她微微偏头,无声勾唇。
下一瞬,谢芷兮直接从门外狂奔了过去。
毫无顾忌的扑进了女人怀里。
盛蓝音稳稳的接住自家小公主,轻拍她的后背安抚。
“我昨晚收到了一封匿名信。”
她知道自家小公主昨晚在哪儿,如乔绮的愿,她离开后,再无人提及“乔绮”二字。
可他们都很想她,盛蓝音清楚,自家宝贝与她干妈的感情,她生的女儿,拥有两个爱她至极的母亲。
盛蓝音其实占有欲挺强的,唯独对于乔绮,她对谢芷兮的好,好到有时候她这个亲妈都自愧不如。
从身后的包里拿出密封好的信笺,盛蓝音眼眶泛着淡淡的红,努力维持冷静:“特意等你一起拆开。”
这是第三年,每年的十月中旬,准时准点送达京都的信笺。
匿名信件,没有落款。
但,遒劲又锋锐的笔触,直指回忆深处无法提及的挚友。
致,亲爱的音音宝贝:
又是一年不知季节的问候,我猜,大抵秋末初冬,你任务归来。
我做了一场梦,梦里,你给我生了一个小公主,弥补了我所有的遗憾。
而我,去见了冰川绝壁,暴雪徒步。
我找到了新的爱好:深潜。
你知道的,凡所一切刺激的,我都欲罢不能,我的高智商,自然对一切都理所当然手拿把掐。

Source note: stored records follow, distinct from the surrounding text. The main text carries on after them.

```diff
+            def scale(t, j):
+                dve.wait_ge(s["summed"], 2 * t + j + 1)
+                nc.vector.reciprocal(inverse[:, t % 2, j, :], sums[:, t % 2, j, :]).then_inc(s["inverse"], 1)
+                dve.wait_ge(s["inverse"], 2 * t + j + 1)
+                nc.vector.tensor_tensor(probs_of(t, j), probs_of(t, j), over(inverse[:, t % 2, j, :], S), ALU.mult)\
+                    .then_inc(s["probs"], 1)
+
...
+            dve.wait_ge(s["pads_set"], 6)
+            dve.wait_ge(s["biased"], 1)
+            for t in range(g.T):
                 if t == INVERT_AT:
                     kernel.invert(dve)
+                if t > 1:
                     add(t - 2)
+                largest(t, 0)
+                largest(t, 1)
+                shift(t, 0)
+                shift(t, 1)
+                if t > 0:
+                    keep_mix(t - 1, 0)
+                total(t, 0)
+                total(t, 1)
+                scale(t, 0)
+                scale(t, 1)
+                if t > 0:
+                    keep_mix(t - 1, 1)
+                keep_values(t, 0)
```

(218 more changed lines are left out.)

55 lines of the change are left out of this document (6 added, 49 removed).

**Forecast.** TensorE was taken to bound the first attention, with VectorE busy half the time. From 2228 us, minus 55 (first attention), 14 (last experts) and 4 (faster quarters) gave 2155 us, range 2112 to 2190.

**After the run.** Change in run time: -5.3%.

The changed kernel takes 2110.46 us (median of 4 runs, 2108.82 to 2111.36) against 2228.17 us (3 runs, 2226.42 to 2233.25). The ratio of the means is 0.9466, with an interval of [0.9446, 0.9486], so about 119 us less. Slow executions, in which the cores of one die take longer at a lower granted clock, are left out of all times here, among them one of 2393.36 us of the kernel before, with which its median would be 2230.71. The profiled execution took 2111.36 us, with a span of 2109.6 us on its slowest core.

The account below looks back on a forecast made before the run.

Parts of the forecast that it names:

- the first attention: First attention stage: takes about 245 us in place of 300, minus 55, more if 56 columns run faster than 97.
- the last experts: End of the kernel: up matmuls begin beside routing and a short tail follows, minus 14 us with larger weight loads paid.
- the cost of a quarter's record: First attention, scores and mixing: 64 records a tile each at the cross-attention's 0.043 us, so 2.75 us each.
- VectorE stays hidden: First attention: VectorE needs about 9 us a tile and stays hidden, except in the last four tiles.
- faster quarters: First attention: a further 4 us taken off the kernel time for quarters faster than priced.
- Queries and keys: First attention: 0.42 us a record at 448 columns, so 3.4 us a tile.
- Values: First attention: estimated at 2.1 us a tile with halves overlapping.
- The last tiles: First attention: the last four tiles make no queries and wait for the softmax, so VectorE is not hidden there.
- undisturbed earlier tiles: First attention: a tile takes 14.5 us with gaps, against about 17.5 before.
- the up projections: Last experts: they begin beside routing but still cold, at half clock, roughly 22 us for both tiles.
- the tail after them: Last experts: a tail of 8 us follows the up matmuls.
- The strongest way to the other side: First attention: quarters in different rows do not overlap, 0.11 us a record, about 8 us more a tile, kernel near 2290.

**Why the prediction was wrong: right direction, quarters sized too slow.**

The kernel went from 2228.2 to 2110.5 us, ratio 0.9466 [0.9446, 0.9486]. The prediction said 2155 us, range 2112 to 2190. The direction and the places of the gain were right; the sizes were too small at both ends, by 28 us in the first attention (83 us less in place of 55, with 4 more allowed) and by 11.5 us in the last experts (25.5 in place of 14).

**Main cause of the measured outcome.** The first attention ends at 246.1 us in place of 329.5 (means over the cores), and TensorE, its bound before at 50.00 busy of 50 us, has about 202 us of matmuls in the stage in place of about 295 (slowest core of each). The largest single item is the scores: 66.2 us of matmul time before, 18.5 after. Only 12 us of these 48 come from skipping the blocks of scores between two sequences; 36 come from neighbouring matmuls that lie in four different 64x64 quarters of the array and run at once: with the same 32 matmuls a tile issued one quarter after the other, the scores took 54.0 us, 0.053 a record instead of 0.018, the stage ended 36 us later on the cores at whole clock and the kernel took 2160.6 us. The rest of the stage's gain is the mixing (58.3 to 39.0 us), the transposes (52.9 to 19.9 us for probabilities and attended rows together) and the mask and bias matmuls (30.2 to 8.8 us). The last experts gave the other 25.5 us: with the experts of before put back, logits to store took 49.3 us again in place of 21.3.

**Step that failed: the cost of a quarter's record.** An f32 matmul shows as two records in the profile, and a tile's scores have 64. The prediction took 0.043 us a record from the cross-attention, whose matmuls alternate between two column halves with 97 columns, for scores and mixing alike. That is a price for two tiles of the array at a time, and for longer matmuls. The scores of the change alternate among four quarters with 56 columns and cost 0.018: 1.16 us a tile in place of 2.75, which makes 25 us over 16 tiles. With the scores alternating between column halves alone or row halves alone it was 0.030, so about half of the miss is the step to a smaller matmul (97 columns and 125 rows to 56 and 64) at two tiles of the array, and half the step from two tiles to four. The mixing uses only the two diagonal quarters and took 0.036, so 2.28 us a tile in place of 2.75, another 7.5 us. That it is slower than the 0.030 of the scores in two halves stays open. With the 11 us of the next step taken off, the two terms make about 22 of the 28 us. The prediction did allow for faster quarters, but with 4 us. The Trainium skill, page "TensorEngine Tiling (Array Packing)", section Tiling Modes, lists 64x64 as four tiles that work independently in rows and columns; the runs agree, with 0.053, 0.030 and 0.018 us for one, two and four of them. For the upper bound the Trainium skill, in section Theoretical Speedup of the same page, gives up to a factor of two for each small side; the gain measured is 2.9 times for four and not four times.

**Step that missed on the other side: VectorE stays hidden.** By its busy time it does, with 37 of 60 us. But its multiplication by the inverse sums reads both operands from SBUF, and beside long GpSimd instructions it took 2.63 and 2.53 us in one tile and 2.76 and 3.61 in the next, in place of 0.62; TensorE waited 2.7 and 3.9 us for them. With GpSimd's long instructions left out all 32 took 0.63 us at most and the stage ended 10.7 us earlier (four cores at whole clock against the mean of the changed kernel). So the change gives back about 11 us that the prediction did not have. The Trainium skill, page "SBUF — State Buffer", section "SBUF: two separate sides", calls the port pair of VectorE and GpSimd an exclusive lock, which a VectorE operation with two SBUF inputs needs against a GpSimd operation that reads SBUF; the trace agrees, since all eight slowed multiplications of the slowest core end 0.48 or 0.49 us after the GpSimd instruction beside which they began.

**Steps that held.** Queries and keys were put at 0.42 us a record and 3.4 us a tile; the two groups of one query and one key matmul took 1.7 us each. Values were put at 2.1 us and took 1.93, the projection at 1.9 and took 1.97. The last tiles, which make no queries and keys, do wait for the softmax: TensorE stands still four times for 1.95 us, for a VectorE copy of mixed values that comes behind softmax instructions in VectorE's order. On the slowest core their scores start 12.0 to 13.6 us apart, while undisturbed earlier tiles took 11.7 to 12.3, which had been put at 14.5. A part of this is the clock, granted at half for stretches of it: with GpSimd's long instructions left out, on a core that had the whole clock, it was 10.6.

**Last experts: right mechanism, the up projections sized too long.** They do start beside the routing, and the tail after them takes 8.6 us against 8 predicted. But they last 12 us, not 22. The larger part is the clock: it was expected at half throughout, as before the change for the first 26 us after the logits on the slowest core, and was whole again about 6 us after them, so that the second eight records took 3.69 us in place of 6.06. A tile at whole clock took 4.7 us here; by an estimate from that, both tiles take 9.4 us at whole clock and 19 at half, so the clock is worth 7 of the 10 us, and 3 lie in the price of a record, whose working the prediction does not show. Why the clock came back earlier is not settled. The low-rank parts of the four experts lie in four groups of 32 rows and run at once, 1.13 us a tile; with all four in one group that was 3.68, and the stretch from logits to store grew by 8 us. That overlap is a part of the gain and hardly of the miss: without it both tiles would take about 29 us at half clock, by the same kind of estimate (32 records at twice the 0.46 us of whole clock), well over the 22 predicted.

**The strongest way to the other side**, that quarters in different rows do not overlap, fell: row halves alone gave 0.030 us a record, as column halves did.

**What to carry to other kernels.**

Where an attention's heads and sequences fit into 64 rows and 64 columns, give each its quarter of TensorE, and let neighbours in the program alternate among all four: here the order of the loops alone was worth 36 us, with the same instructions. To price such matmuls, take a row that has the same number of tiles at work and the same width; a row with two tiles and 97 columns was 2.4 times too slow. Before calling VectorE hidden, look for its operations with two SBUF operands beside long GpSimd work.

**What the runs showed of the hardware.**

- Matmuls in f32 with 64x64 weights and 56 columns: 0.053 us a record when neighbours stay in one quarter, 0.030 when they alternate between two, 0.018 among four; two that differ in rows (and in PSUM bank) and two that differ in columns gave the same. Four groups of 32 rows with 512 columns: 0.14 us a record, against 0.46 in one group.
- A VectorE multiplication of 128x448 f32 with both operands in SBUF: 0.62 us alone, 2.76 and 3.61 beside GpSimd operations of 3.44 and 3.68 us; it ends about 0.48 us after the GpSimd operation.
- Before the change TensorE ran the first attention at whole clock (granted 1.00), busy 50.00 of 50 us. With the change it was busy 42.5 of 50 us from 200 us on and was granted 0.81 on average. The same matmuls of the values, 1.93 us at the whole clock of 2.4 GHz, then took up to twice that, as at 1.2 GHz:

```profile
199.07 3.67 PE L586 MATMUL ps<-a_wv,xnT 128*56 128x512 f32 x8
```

我拍了极光,还看了一场盛大的烟花秀,可惜,没办法与你分享。
我依旧在路上,一切都好,你也一定幸福美满。
字字句句,仿若真实。
乔绮知道,盛蓝音会想她。
她也知道,盛蓝音不会违背她的意愿,漫漫岁月长河里,对她绝口不提。
害怕她的思念无处发泄,委屈的躲起来哭,就像前任赌王的葬礼上,无人的深夜她哭的肩膀颤抖。
所以,她写了很多很多的信。
每年她的音音最思念她的时候,便交给她。
就仿佛,乔绮没死。
还努力的做着乔绮想做的事,化作无名的人,游走在世界每个角落。
她不是离开了,她是脱离了乔绮的躯壳,做自己去了。
谢芷兮抱着信哭成了一个泪人,只有在自家母亲面前,小公主才会毫不掩饰对干妈的思念。
她抽噎着,鼻音厚重:“她真的去做自己了,对吗?”
乔绮写的每一封信,都会在他们最难受的一天放出来。
仿佛在说。
嗨,不要为我伤心。
我只是,去寻找自己了。
你们得为我高兴啊,我在寻找自己的路上,一切安好。
就好像,他们依旧是密友,而她,不受约束,自由快乐。
谢芷兮哭累了,抱着信件在盛蓝音怀里睡着。
许久未见,盛蓝音低头,眸光温柔的打量着自家的小公主。
她一直很自责,没有给她一个健康的身体,却又庆幸,小公主坚强的活着。
刚哭完的小家伙浓密的睫毛上还沾着泪珠。
继承了她的冷白皮,一张奶呼呼的小脸儿嫩的能掐出水来。
就算睡着也不安稳,偶尔抽泣时脸色整个苍白一片,看得人心都揪了起来。
盛蓝音重重叹了口气,心疼又怜惜。
“宝贝,无论如何,也要守护好你啊。”
母亲守护女儿是本能,而在本能之上,盛蓝音更想守住乔绮生前倾尽一切培养的宝贝。
她的小公主身上,寄托了来自于很多人的爱与希望,她是她的女儿,也是所有人的小公主。
……
这一觉,谢芷兮睡的不安稳,中途惊醒好几次,迷迷糊糊间嗅到鼻尖来自于盛蓝音身上熟悉的气息,委屈着昏昏沉沉又睡了过去。